Однако вернемся к нашему повествованию. Кстати, все ли знают, что открыть бордель кому угодно и где вздумается было невозможно? Существовали специальные «Правила для содержательниц борделей», утвержденные министром внутренних дел в 1844 году, которые следовало беспрекословно выполнять. Во-первых, официальный бордель не должен был иметь никаких вывесок, во‐вторых, расстояние от него до приличных заведений типа церквей, школ и училищ должно было быть «достаточно большим». Насколько именно — не уточнялось.

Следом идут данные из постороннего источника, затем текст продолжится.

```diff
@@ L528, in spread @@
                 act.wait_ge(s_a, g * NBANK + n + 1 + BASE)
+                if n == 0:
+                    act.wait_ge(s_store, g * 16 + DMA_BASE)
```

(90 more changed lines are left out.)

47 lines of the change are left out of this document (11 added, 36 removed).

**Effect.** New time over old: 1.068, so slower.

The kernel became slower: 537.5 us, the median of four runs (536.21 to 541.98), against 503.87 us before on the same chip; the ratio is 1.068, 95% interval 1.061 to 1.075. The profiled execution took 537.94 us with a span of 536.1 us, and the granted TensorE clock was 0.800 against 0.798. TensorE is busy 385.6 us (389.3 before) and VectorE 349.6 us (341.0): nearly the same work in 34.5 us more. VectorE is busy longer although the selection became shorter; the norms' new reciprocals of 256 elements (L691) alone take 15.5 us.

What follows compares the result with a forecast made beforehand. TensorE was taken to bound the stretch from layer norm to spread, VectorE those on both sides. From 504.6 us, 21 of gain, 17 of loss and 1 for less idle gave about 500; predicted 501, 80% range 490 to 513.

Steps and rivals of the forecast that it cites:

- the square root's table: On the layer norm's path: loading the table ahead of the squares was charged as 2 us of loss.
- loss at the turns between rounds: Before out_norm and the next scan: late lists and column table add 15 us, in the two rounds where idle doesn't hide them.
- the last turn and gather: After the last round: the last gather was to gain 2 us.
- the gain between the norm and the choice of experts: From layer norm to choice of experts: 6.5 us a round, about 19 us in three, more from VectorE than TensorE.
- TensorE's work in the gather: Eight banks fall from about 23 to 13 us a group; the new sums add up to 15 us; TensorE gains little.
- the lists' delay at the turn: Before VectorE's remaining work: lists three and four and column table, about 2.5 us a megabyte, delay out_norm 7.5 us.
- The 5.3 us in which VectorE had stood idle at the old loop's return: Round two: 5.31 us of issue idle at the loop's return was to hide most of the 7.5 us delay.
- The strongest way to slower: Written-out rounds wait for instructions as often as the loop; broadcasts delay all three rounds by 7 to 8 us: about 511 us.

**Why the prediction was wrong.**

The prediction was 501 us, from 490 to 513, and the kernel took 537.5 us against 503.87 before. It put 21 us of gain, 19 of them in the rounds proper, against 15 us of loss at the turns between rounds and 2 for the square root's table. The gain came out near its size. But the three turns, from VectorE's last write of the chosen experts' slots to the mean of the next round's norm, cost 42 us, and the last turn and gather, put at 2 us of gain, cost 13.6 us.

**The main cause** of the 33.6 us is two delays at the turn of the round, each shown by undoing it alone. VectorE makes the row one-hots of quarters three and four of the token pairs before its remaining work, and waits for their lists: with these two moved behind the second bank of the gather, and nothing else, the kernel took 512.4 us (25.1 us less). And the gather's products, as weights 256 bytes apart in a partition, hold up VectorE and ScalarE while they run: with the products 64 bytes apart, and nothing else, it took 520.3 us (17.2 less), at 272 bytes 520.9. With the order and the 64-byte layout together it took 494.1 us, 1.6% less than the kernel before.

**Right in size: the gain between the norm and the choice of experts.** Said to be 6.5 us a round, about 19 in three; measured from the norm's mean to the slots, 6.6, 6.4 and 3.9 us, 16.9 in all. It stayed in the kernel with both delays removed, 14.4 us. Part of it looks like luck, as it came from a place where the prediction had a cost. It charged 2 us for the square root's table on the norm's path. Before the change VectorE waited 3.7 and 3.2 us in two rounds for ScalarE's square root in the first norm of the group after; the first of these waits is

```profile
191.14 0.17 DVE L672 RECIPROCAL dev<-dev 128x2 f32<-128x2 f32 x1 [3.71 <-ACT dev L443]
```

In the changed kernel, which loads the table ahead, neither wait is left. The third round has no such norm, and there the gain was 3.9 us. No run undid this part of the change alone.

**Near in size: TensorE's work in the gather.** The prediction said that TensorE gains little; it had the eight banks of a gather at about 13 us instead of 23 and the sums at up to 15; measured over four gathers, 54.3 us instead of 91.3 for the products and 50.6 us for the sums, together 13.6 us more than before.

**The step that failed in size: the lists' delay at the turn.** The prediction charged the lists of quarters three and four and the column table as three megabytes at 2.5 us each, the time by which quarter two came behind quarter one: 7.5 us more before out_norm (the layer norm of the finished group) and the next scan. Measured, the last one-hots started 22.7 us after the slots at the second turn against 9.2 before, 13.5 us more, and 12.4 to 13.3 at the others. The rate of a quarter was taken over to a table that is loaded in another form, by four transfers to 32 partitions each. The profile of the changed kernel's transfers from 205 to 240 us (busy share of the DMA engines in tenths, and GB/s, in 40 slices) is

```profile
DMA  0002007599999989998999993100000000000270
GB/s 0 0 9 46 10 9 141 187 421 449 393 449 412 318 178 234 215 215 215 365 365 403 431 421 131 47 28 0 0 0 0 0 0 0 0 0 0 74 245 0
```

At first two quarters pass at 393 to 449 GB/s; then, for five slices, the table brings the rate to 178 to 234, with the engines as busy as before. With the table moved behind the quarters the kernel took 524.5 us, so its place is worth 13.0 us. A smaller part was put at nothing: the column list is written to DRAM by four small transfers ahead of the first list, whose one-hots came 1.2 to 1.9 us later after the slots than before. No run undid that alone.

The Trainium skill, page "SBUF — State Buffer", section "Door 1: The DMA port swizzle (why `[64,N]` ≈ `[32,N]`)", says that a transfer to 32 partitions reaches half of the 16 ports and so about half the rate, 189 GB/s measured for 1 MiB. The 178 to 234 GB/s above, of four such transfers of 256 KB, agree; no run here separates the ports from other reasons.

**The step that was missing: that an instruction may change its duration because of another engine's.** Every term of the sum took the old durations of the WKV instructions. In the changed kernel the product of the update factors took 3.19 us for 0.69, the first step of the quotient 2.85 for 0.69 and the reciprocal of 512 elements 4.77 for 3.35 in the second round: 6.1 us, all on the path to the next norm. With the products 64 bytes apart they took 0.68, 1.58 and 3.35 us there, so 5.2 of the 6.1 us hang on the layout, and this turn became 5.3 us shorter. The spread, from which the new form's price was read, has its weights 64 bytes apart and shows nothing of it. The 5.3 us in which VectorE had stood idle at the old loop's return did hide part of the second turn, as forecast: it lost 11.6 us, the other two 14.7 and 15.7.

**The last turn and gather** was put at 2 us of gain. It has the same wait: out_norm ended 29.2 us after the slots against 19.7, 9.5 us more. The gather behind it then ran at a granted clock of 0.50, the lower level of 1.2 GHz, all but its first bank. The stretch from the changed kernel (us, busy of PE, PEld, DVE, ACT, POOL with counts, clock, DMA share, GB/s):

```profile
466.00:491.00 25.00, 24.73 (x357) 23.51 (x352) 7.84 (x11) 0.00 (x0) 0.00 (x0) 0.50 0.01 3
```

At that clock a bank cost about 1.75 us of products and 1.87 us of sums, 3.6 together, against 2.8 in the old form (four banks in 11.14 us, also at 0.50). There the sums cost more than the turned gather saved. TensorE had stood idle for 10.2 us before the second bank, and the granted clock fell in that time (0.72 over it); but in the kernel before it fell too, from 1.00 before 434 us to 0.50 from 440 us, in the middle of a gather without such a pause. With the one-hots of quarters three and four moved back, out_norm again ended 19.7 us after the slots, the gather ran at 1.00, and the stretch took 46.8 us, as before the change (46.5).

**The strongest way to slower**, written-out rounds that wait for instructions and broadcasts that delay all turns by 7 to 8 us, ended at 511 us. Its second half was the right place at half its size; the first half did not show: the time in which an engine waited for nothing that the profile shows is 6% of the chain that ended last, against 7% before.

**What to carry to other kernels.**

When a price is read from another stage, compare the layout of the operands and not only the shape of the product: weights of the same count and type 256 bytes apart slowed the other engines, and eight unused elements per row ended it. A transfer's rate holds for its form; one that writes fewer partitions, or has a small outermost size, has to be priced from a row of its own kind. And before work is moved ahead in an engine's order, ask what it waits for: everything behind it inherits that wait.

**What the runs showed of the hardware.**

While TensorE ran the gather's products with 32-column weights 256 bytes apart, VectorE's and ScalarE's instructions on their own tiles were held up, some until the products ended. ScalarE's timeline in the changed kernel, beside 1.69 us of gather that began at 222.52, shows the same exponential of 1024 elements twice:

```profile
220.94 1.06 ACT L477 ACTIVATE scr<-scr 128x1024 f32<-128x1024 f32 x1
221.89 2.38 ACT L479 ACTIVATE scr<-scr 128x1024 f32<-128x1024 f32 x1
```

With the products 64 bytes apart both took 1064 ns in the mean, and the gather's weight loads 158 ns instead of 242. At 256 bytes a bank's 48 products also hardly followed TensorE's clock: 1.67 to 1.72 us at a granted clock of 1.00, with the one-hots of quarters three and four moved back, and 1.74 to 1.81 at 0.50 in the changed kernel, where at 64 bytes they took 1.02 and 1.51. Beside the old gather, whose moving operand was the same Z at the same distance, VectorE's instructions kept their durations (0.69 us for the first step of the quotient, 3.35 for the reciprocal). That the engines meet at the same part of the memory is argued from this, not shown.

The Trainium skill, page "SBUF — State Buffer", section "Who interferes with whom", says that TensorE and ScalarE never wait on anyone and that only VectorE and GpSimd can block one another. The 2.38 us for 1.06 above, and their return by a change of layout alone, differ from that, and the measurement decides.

В этом любопытнейшем документе расписывались такие детали, что невольно улыбаешься, читая его. К примеру, внутри публичного дома разрешалось иметь пианино и играть на нем. Все остальные игры были запрещены, особенно — шахматы. То есть затуманивать мозг интеллектуальными занятиями возбранялось категорически. Также было запрещено украшать дом портретами царственных особ, ну это, в общем-то, логично.
К концу XIX века среди дорогих и престижных борделей Москвы стала выделяться гостиница «Англия», расположенная на углу Столешникова переулка и Петровки. Гостиницей она стала позже, а изначально строилась как роскошный бордель. И произошла здесь одна история, после которой первенство этого борделя в определенных кругах стало фактом неоспоримым. А дело было так.

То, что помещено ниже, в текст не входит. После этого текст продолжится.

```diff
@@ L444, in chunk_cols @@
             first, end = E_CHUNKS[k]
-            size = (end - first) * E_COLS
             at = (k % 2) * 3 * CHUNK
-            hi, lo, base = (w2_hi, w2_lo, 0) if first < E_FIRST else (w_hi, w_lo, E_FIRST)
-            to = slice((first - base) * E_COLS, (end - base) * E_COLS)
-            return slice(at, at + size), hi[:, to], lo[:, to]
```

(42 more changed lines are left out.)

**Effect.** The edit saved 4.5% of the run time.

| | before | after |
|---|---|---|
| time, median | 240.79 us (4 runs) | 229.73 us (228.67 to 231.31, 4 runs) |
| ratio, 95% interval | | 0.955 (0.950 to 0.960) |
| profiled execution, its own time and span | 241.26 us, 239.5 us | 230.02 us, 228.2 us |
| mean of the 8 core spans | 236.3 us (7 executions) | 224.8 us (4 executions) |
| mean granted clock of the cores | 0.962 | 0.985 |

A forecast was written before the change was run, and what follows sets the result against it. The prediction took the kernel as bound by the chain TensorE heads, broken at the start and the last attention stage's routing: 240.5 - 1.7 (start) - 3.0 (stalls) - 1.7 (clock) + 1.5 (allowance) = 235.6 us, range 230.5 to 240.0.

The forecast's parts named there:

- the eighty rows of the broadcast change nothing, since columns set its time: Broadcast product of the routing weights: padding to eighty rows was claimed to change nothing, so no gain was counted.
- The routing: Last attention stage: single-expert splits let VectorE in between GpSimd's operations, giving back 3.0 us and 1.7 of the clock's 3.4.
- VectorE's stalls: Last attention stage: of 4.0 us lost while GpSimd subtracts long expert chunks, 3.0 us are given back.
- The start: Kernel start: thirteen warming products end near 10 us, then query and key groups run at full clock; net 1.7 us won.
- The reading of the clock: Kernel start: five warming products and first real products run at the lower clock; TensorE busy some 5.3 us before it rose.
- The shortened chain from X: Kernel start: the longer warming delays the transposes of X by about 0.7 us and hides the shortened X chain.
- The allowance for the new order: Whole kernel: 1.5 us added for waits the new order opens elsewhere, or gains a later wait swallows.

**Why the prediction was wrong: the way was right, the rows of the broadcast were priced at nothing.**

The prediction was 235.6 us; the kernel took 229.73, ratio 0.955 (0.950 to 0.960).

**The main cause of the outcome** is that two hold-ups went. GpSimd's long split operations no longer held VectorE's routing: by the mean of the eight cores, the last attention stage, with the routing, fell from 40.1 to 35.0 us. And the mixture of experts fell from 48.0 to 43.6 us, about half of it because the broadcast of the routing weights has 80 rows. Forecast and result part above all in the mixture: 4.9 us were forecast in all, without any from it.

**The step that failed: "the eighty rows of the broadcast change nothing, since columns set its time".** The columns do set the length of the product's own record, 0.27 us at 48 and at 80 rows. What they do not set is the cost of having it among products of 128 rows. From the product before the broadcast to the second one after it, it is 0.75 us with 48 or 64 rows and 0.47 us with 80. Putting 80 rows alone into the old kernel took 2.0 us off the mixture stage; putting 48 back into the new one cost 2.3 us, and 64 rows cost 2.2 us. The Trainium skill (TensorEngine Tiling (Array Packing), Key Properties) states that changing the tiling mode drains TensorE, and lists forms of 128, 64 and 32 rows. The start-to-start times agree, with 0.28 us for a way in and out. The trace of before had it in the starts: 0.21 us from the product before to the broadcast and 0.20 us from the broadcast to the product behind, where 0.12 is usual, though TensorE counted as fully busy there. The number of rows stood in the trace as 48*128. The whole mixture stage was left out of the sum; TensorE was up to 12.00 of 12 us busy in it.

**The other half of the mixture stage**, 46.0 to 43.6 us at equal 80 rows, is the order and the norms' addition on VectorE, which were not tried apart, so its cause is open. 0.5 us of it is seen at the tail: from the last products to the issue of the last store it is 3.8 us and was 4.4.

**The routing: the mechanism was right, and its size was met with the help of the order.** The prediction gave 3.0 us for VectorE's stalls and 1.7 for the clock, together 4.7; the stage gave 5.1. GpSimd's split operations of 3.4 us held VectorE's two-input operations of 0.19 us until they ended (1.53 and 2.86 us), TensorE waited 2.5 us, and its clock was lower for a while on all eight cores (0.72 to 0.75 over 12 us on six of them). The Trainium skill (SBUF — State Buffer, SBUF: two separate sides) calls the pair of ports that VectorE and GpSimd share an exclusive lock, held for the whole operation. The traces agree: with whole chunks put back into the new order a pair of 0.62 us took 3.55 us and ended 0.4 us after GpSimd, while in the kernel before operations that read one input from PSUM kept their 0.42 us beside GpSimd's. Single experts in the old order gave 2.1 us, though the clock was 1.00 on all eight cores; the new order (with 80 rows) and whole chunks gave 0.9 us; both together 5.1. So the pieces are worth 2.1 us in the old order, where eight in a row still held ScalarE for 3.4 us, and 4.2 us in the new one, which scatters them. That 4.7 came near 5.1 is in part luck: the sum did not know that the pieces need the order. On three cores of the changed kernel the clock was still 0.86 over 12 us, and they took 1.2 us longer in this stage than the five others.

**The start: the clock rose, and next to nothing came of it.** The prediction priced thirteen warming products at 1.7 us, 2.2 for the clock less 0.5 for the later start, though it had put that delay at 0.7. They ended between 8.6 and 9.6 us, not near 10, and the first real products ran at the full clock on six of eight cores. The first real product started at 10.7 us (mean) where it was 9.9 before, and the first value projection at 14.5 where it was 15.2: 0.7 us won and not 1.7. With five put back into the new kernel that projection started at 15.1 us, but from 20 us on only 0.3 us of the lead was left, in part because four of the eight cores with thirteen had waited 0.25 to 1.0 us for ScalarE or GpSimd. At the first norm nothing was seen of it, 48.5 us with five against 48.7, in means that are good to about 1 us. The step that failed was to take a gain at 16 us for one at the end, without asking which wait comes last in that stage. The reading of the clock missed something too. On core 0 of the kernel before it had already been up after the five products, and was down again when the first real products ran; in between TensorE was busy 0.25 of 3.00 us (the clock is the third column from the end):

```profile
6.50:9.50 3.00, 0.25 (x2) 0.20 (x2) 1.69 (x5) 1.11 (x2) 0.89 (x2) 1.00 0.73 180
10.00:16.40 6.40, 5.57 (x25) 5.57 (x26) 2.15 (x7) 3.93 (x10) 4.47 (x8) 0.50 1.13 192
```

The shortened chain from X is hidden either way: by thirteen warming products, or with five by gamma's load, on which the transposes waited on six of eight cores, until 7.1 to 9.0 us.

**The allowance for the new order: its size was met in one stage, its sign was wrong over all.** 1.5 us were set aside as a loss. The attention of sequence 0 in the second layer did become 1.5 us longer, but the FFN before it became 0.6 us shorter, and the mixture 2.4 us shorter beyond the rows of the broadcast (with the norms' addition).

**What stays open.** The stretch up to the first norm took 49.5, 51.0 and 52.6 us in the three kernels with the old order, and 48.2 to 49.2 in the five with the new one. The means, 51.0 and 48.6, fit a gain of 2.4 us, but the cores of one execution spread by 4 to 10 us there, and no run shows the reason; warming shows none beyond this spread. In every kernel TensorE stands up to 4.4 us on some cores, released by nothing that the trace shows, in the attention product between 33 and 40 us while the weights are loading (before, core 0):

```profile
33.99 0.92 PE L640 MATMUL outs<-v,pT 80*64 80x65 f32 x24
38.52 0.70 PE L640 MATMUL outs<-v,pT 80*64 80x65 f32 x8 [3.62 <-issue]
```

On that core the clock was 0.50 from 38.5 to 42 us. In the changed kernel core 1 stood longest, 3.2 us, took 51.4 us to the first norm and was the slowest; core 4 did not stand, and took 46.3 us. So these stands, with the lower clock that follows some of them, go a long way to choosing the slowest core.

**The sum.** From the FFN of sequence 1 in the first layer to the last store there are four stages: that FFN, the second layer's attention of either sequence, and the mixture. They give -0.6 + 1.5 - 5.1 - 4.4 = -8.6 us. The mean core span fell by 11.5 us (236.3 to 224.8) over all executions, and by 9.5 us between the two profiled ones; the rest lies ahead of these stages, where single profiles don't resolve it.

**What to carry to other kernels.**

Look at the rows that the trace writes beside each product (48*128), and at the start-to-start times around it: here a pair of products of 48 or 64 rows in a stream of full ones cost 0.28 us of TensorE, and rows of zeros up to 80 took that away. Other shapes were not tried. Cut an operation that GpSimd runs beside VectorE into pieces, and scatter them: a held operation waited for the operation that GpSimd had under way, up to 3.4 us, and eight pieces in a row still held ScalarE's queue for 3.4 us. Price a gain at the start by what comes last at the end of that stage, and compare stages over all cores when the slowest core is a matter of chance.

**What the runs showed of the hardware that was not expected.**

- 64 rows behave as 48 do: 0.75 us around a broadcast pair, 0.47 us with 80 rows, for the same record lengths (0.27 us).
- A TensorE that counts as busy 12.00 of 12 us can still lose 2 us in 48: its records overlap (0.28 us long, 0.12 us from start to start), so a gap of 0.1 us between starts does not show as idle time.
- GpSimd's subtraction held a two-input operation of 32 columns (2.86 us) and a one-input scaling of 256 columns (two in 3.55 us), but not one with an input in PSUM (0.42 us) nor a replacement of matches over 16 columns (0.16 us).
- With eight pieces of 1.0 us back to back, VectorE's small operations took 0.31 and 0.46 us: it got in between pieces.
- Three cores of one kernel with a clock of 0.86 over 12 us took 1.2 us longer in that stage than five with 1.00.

Поздней июньской ночью 1882 года в московскую гостиницу «Дюссо» вбежала напуганная до смерти и заплаканная проститутка Шарлотта Альтенроз с криками, что у нее в номере в гостинице «Англия» внезапно скончался военный. Эта кокотка неизвестной национальности, приехавшая вроде бы из Австро-Венгрии и говорившая по-немецки (поэтому многие считали ее немкой), занимала в нижнем этаже «Англии» роскошный номер и была знакома всей гулящей Москве. Клиентами ее были сплошь господа офицеры или столичные аристократы. Словом, пользовалась она в этой среде колоссальной популярностью.